Pixabay

In 2014, a near-total ban on commercial trade in African elephant ivory went into effect in the United States. In March 2018, the Trump administration quietly reversed that edict.

Sometimes, it’s the small, quiet things that rightly should command our utmost attention.

Such a situation occurred on March 1, 2018, when the U.S. Fish and Wildlife Service (USFWS) wrote a memorandum stating that it was reversing a 2014 ban imposed by the Obama administration on elephant trophy imports. Instead of a full prohibition, the USFWS will now assess each case on an “individual basis.”

What’s also troubling about this turnabout is that the news wasn’t published the usual way on the USFWS website nor in a media release from the agency or the Department of the Interior. Instead, it was placed in a memo. And, in contrast to scientific studies that conclude the contrary, wordage on the USFWS website now reads that “legal, well-regulated hunting as part of a sound management program can benefit the conservation of certain species by providing incentives to local communities to conserve the species and by putting much-needed revenue back into conservation.”

Pixabay

The United Nations says that up to 100 elephants per day are being slaughtered in Africa by poachers taking part in the illegal ivory trade.

We’ve heard this argument before regarding lions. Does it actually hold any water?

Killing for conservation

The African elephant has been classified as threatened under the U.S. Endangered Species Act since 1978. From 2007 to 2014, elephants on the African savanna declined by 30 percent.

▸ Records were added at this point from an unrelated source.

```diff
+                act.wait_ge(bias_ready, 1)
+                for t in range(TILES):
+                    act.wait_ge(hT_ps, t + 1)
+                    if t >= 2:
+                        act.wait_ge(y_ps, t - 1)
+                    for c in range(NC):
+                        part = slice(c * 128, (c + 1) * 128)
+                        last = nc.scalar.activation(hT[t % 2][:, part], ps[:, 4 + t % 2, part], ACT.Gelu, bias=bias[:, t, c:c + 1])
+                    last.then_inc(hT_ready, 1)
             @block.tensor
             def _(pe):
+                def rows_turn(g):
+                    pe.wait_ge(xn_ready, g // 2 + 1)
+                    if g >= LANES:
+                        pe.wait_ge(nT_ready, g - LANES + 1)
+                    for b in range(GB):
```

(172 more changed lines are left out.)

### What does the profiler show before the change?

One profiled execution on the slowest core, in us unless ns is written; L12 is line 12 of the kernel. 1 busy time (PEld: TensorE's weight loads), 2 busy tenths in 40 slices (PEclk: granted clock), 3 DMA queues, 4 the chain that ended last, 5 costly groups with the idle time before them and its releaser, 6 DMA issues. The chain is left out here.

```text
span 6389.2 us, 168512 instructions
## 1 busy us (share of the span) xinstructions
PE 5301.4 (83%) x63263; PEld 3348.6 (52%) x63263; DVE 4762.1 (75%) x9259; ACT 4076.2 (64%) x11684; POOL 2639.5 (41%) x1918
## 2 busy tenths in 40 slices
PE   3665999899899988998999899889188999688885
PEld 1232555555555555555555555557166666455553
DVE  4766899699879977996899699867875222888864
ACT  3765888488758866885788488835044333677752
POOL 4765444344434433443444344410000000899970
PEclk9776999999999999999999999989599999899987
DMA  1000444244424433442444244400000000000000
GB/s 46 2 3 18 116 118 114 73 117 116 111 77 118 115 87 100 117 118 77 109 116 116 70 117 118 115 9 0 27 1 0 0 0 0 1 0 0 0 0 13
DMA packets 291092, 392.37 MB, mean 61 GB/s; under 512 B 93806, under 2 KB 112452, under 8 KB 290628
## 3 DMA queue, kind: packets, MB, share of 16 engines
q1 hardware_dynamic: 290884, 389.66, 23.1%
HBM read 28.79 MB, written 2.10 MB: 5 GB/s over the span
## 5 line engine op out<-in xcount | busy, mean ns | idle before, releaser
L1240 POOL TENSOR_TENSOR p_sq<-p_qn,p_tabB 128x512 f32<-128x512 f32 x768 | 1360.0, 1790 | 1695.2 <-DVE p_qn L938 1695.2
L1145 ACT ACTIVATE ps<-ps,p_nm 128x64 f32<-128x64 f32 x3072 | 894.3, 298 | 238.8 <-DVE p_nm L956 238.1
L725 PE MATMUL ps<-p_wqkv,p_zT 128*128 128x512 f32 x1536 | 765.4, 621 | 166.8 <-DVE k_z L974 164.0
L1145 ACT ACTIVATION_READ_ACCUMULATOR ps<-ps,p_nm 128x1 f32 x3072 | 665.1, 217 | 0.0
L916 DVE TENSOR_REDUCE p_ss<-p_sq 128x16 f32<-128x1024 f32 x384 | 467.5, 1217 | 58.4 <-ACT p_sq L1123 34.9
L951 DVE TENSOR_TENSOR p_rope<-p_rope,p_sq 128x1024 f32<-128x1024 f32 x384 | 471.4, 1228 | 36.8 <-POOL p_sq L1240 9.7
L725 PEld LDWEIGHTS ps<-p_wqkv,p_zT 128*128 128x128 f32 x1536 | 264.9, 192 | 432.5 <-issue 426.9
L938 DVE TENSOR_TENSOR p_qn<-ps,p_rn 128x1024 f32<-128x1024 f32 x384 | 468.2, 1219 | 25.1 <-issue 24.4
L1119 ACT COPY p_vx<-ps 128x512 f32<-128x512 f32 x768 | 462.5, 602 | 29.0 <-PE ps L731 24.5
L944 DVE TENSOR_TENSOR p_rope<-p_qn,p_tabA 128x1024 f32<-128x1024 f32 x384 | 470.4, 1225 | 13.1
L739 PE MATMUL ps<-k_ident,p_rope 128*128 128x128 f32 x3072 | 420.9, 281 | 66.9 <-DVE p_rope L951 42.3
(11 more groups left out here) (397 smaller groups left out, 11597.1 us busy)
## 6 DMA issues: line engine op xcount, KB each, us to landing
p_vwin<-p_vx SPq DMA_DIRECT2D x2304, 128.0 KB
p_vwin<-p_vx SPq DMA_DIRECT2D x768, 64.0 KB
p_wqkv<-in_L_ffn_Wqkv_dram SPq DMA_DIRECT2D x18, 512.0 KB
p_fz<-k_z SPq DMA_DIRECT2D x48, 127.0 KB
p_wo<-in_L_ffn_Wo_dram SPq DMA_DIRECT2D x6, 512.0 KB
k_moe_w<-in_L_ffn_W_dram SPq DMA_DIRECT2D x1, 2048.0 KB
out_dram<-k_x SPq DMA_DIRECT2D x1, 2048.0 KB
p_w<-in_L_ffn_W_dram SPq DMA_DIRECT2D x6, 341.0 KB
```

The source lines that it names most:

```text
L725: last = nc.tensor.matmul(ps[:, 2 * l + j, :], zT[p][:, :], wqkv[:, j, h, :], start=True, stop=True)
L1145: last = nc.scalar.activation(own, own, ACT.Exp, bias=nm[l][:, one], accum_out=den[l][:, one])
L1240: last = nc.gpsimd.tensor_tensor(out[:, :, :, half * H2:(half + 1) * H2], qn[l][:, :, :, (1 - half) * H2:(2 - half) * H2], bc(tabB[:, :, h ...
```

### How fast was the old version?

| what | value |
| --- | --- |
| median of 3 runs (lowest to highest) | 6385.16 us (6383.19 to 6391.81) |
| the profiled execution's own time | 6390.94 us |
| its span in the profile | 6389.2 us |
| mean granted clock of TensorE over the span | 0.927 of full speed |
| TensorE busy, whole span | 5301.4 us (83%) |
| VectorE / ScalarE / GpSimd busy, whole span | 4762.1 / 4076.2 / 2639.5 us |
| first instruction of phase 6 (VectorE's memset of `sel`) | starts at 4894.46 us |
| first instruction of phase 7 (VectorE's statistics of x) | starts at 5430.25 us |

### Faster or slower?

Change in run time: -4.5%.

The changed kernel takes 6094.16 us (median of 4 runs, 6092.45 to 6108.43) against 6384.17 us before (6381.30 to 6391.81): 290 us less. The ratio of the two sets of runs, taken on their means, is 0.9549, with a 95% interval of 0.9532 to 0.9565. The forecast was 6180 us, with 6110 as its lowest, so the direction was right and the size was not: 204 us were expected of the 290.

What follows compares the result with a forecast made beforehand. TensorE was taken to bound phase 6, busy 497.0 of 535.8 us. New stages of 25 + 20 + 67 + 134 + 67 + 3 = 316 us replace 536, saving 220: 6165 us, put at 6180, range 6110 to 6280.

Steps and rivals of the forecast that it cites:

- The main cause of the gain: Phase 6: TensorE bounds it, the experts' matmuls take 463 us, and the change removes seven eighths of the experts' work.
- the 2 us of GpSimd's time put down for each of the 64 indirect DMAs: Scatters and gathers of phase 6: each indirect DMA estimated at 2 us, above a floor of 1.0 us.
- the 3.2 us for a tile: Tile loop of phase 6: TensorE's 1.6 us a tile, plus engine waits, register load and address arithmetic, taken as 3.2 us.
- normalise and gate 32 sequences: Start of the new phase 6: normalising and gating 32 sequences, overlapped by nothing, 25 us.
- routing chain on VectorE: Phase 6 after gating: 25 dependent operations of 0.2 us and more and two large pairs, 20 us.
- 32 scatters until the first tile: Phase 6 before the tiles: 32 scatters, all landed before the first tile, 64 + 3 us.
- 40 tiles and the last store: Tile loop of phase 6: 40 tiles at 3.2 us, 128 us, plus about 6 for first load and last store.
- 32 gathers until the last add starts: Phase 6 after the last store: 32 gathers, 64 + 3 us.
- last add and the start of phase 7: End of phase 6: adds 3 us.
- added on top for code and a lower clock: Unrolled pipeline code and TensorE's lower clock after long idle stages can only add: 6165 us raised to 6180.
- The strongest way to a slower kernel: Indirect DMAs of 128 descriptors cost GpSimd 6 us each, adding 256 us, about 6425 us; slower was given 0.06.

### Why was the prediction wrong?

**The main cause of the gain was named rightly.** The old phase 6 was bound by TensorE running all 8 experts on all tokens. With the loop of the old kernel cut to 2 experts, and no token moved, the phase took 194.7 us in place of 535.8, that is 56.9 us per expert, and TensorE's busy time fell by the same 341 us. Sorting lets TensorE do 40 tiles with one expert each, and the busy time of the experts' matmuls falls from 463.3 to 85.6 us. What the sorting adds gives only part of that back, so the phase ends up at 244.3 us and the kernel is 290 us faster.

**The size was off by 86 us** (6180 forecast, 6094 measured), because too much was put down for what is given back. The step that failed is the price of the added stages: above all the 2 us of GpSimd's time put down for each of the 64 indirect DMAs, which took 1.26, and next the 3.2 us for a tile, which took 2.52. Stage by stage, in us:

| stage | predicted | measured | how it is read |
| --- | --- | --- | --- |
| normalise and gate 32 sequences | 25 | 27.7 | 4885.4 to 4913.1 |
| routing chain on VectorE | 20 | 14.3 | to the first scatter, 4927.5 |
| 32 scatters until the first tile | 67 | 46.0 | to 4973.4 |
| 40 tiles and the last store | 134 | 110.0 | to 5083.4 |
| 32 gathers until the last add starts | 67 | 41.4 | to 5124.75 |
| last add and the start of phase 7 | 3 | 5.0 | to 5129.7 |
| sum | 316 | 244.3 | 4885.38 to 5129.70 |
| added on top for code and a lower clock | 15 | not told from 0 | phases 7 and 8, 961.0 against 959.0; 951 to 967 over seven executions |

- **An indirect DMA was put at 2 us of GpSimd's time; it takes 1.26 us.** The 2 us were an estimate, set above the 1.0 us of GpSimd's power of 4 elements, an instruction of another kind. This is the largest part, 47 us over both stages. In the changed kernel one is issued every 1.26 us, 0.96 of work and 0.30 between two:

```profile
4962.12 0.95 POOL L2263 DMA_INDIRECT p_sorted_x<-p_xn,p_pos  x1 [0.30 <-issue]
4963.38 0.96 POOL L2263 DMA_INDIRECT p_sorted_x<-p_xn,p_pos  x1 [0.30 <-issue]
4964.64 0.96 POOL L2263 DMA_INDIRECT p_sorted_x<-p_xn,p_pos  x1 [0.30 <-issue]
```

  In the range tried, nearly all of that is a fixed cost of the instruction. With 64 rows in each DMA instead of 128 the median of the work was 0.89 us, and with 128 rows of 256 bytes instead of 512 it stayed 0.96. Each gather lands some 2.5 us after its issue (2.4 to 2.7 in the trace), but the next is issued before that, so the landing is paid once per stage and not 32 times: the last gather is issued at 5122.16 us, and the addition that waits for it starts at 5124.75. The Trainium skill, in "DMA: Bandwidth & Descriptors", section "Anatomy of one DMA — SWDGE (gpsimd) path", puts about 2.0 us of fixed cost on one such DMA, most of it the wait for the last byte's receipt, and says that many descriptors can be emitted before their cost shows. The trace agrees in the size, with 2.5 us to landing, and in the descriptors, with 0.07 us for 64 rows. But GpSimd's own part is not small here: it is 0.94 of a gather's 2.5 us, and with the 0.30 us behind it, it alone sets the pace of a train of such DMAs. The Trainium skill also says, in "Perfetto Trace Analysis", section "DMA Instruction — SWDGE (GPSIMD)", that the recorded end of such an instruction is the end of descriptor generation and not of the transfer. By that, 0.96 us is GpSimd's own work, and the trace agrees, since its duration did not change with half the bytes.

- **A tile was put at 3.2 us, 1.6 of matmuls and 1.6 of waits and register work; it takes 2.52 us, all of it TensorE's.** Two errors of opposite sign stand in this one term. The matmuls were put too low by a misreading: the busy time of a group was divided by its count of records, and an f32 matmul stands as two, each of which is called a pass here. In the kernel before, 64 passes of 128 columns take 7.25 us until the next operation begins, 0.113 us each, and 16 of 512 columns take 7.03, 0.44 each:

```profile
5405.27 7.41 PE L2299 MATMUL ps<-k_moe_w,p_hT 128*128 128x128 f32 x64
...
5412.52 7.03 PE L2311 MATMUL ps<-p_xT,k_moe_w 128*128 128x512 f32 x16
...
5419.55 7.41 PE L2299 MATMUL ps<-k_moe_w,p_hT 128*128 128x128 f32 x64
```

In some places, numbers have dropped even lower; and experts now say that only about 415,000 African elephants remain, down from an estimated one million as recently as the 1970s and a potential 20 million that roamed Africa before it was colonized by settlers from European countries.

Traditionally, the United States has allowed hunting trophies—defined as animal parts gained during a hunt that are valued as prizes, such as elephant tusks—to be imported only if nations proved that such hunting would not harm that specific animal’s overall population. In 2014, however, Zambia and Zimbabwe were found to fall short of that guideline; and elephant trophies from those countries were banned from the United States.

Pixabay

With the largest brain of any land animal, elephants are sentient, smart, social and empathetic.

The U.S. Fish and Wildlife Service now maintains that allowing elephant parts from Zambia and Zimbabwe to be brought back into the U.S. as trophies would raise money for conservation programs in those countries. A licensed, two-week African elephant hunt can cost more than $50,000 per person. Profits from those enterprises, say trophy advocates, can save elephants and other threatened and endangered species when those proceeds are used to responsibly manage herds in ways that encourage growth.

But according to a 2016 report by the Democratic staff of the House Natural Resources Committee, titled Missing the Mark: African trophy hunting fails to show consistent conservation benefits, little evidence was found that such monies are actually being used to help threatened species. Rampant corruption and poorly managed wildlife programs in some countries get in the way of those funds ever being allotted for the stated purpose. The report concluded that trophy hunting is most likely contributing to the extinction of certain animals.

Mixing the messages

Many animal-rights groups and environmentalists point out that killing for conservation sends out the wrong signal to the world and impedes the hard-won international efforts that have started to curb illegal poaching. It’s contradictory to say that it’s okay for wealthy Americans who can afford the astronomical trophy-hunt fees to kill elephants, but poor Africans who could sell the animals’ body parts in order to make a living must not.

Pixabay

Due to their great size, appetite and migratory patterns, elephants disperse more seeds farther than any other animal. If they go extinct, an entire ecosystem will go with them.

A 2014 Colorado State University study showed that as many as 100,000 African elephants were killed for their ivory between 2010 and 2012. Forest elephants declined by an estimated 62 percent between 2002 and 2011, due to an absence of law enforcement, high human density, poor governance, proximity to expanding infrastructure and hunting intensity. Giving American trophy hunters the green light to kill more elephants would devastate the remnant populations of these endangered animals and undermine all of the conservation work and education efforts that have been accomplished over the past few years.

Elephants are Earth’s largest land mammals. We shouldn’t rush into a future where it’s more likely that we’ll lose them forever.

I’d say that we need to pay attention to quiet, little communiques and edicts, such as under-the-radar memos, because, sometimes, they’re about very big things.